El fundador de Apple acudió a la madera de León para vestir su superyate de 120 millones
El astillero que construyó el yate de Jeff Bezos sí usó la madera prohibida y recibió una multa por ello
Cuando cualquier hijo de vecino se introduce en el mundo de los multimillonarios, es fácil que pasen por delante de nuestros ojos detalles imperceptibles para el resto de mortales. Al hablar del yate de lujo de Steve Jobs, por ejemplo, yo me preguntaría si tenía una cubierta trasera desde la que saltar con una moto de agua. Para los expertos, en cambio, lo importante está en la madera que viste su suelo y por qué el fundador de Apple se fue hasta León a buscarla.
De la misma forma que Steve Jobs apostó por publicar informes sobre el impacto ambiental de Apple y utilizó el aluminio reciclado para los MacBook, para la construcción de su superyate se basó en la misma filosofía. La opulencia no debía estar reñida con la protección de la naturaleza, así que a diferencia de otros multimillonarios evitó caer en la trampa de la teca.
El superyate Venus de Steve Jobs
Extraída de las selvas de Myanmar, la teca birmana no tardó en convertirse en un lujo para los multimillonarios. Primero porque sus capacidades y color convertían a la madera en un material excelente en sectores como el de los grandes barcos y yates. Hablamos de una madera cuya densidad y aceites naturales favorece no sólo la resistencia al desgaste del agua salada, también es ideal para el suelo de cubierta por ser antideslizante y, para qué engañarnos, es bonita a rabiar.
En segundo lugar, porque está prohibida su comercialización y se obliga a las empresas a rastrear de dónde viene toda la madera que se utiliza, incluida la de los astilleros, precisamente para evitar su uso. Y como muy bien sabes, no hay nada que le guste más a un millonario que saltarse las reglas sobre lo que puede o no puede hacer.
El problema con la teca viene de lejos.

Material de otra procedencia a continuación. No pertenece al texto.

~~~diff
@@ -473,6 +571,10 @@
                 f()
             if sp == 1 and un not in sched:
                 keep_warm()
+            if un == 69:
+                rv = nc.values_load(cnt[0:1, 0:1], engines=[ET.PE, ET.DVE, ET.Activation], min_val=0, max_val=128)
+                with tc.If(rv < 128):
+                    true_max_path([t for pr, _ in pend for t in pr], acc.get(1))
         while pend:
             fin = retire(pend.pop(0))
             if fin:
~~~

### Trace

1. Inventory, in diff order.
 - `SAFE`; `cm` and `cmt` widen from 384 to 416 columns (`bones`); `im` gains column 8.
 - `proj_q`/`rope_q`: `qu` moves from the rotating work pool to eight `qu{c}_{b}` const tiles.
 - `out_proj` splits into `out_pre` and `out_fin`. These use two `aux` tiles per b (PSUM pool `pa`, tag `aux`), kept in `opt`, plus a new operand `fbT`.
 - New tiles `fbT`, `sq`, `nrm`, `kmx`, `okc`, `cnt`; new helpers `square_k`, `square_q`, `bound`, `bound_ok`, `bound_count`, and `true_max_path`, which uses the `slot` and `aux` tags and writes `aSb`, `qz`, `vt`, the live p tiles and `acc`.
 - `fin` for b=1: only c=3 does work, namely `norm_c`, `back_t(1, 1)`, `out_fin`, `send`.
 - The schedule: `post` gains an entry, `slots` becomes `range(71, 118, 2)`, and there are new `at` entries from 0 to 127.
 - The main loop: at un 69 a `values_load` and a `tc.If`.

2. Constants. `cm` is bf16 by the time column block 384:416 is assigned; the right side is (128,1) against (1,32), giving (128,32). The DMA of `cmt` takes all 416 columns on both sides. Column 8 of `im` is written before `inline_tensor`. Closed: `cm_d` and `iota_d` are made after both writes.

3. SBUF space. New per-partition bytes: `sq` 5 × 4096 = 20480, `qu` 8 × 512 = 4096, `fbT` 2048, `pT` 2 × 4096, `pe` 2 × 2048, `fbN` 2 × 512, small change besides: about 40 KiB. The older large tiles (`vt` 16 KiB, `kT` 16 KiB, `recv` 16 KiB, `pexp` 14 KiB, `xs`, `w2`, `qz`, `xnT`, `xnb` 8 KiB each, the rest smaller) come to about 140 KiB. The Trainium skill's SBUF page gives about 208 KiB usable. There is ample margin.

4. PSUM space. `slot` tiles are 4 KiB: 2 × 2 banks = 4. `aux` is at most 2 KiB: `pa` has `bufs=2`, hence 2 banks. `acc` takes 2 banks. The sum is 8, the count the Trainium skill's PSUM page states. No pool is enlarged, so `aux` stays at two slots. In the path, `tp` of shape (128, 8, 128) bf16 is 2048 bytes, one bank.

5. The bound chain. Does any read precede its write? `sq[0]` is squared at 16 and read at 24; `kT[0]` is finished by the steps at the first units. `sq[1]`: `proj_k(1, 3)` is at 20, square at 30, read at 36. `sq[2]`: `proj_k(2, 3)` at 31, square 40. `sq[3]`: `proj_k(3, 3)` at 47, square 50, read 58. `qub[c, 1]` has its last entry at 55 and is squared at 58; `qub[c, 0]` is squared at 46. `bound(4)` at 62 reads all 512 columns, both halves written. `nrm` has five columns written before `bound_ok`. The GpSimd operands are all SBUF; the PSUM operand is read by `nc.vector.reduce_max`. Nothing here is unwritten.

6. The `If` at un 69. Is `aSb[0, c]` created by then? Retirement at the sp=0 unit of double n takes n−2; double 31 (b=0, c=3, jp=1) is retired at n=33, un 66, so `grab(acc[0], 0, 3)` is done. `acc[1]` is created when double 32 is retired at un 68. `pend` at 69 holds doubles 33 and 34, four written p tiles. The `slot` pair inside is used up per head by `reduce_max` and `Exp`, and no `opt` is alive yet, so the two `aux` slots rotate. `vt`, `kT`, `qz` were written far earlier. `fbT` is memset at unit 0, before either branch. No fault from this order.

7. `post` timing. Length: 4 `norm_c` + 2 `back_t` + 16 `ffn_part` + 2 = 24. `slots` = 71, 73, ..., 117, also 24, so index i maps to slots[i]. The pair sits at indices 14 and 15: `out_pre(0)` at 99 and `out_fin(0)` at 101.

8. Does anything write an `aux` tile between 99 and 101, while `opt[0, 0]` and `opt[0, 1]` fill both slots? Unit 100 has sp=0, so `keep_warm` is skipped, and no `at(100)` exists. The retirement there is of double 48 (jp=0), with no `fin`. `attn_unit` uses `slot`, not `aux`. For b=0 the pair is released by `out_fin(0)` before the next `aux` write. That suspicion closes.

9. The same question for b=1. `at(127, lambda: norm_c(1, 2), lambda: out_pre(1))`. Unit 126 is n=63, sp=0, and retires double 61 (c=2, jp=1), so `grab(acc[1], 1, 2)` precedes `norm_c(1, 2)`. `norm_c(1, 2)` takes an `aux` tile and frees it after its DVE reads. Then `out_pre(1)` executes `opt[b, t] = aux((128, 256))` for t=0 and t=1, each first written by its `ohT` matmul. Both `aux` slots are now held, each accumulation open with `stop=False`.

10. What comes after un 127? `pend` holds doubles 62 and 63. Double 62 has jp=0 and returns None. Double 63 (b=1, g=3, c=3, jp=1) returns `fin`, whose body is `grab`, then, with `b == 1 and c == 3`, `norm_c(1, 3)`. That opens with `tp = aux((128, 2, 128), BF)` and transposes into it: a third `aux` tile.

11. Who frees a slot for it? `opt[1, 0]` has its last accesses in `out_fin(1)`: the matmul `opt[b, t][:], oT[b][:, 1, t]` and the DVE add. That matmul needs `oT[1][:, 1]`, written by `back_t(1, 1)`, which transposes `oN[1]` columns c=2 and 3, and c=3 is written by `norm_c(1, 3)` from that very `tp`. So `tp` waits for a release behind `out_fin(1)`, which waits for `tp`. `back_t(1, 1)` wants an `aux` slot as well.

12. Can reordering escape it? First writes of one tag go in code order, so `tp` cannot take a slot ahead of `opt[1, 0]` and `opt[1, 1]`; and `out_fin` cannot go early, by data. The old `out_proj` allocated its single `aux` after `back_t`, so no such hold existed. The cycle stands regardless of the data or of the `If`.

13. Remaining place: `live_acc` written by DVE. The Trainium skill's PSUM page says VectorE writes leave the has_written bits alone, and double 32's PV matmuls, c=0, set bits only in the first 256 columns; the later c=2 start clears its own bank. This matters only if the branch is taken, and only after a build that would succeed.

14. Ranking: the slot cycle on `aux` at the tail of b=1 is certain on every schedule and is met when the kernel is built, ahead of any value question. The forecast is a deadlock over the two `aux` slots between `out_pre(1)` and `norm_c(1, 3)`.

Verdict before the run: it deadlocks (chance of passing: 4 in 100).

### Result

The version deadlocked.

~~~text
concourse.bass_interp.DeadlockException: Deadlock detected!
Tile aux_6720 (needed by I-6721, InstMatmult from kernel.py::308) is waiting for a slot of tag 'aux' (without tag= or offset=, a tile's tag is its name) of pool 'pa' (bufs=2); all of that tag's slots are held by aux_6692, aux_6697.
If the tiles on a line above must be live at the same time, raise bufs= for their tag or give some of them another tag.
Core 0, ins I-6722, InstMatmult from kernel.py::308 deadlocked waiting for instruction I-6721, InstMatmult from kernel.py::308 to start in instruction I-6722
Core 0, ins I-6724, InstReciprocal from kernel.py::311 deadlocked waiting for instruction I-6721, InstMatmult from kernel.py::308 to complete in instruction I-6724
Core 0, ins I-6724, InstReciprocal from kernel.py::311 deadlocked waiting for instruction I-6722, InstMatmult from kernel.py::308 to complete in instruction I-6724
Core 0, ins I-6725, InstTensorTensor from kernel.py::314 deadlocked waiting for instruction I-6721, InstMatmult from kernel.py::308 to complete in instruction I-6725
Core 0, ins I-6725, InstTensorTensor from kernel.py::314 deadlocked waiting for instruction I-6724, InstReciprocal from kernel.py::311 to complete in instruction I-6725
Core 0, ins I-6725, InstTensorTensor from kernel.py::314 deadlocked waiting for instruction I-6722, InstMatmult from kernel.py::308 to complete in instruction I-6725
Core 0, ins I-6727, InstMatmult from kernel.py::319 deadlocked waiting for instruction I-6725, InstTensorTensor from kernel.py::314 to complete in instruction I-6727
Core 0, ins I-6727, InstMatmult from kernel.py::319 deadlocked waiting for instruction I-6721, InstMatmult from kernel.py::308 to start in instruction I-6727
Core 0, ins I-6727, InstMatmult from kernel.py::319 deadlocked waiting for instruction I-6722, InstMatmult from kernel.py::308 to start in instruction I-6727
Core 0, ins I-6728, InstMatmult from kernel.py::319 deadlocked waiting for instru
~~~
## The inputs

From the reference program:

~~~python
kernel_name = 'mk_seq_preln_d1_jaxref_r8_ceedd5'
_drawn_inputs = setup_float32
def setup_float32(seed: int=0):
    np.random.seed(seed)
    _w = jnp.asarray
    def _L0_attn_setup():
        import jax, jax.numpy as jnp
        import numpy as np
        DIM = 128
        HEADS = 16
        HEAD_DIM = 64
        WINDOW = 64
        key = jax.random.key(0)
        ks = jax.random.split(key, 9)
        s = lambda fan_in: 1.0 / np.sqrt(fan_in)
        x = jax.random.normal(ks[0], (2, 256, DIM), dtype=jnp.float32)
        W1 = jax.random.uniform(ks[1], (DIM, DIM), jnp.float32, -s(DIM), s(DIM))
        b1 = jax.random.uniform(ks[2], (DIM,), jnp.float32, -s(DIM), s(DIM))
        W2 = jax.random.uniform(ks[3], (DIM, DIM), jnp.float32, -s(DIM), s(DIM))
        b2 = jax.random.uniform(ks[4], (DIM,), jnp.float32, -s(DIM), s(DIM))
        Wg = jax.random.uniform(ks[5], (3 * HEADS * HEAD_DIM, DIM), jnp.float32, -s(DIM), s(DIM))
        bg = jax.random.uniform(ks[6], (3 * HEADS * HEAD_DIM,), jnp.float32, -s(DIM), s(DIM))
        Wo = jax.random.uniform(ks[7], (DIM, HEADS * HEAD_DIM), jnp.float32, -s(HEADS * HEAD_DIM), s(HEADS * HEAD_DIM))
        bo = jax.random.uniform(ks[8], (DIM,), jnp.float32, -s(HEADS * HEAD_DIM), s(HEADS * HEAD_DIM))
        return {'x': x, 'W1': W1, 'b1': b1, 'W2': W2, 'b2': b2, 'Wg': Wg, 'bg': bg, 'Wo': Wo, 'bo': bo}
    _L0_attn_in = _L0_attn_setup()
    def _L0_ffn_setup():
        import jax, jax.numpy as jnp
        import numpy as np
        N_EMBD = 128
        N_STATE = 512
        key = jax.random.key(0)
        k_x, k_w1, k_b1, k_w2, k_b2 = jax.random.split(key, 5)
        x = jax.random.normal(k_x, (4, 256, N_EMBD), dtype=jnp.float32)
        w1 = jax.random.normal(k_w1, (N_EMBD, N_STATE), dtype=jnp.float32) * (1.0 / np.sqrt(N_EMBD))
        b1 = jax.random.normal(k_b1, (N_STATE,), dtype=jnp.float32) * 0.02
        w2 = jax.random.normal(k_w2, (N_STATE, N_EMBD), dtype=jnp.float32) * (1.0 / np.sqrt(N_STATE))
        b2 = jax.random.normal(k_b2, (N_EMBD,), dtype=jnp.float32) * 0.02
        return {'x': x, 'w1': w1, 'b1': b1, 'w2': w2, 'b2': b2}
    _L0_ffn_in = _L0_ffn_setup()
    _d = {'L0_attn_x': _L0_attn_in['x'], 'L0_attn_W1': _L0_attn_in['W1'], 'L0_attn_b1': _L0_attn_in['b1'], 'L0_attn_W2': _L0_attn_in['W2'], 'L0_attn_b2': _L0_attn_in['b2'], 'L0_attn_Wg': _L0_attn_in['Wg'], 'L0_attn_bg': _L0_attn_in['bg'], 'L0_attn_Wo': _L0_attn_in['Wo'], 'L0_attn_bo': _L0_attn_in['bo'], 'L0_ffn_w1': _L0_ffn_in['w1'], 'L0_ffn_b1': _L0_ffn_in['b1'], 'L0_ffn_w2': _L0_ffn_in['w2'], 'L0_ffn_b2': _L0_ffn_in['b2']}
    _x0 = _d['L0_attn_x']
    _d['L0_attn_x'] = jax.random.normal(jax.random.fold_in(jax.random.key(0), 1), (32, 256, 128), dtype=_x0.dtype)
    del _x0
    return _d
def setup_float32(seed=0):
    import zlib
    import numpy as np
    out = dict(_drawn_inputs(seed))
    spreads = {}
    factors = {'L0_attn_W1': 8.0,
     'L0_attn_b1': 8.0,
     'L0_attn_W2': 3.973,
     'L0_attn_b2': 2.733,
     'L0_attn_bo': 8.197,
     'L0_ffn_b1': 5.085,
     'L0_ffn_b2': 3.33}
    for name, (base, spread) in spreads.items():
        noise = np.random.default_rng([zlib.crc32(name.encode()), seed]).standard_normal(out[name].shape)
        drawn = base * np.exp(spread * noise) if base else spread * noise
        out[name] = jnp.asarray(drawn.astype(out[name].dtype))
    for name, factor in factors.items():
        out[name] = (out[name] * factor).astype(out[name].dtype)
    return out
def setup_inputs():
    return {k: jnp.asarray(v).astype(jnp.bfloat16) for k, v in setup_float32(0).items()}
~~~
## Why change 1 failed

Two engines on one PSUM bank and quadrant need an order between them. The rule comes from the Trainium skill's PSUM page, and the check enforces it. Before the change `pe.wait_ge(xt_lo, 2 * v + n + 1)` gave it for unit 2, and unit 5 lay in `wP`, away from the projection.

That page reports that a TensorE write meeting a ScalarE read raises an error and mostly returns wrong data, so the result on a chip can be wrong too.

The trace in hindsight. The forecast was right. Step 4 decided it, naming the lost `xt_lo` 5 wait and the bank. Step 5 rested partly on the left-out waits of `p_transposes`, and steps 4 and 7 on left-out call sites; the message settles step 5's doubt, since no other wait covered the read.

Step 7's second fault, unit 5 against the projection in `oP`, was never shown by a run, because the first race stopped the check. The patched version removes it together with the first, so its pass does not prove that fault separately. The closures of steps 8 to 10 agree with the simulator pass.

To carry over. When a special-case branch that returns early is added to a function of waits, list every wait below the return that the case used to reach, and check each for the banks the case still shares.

Los conflictos militares en la zona de Myanmar empujaron a sus milicias a aprovechar cualquier recurso natural para financiarse, y junto a la extracción de oro y gemas, la industria maderera se convirtió en la principal fuente de ingresos del régimen. En cierto sentido, comprar esa madera supone mantener vivo el ciclo de violencia y explotación que vive la zona.
La gravedad del asunto es directamente proporcional a las ganas de los multimillonarios de saltarse las normas. Sin ir más lejos, el astillero holandés encargado de construir un superyate de 500 millones para Jeff Bezos fue multado con 150.000 dólares por utilizar teca de Myanmar. No por error, sino porque pensaban que nadie se percataría del fraude. Con la intención de dar ejemplo frente a ese complejo escenario, Steve Jobs decidió cambiar las selvas de Myanmar por las riberas del Esla en León.
Steve Jobs y el chopo de León
Tal y como recogía la Universidad de León, cuando Steve Jobs se unió a Philippe Starck para diseñar un superyate de 120 millones de dólares, lo que introdujo en la ecuación no sólo fueron siete iMacs de 27 pulgadas en el puente de mando o una colección de iPads con los que controlar el entretenimiento de a bordo, también apostó por una madera que en realidad no respondía a una tradición especial.
Aunque el chopo de León se había utilizado en ámbitos náuticos, en realidad siempre se había hecho en interiores y, desde luego, no como sustituto de la teca. Lo que de alguna forma llegó hasta Steve Jobs fue que, con el tratamiento adecuado, la madera de chopo podía llegar a ofrecer un acabado tan útil como el de la teca por la mitad de peso, 410 kg/m³ frente a una densidad de unos 750 kg/m³.
Caprichos de multimillonarios a un lado, las matemáticas no mienten. Menos peso supone más velocidad y menor consumo de combustible, pero entre la tradición y lo llamativo de lo prohibido, el caso de Jeff Bezos está lejos de ser el último que nos llega saltándose la ley y, a no ser que haya una revolución en ese sentido, el empuje al chopo leonés por parte de Steve Jobs seguirá siendo una medida poco convencional.
El fundador de Apple no llegó a pisar la madera del superyate, que se acabó de construir un año después de su fallecimiento y fue entregado a su viuda, Laurene Powell, no sin antes pasar por un conflicto en el que Philippe Starck reclamaba que no había cobrado por su parte del diseño. Tras chocar en 2024 con el yate de otro multimillonario y salir ileso, el chopo leonés de Steve Jobs volvió a demostrar que su uso no había sido casualidad.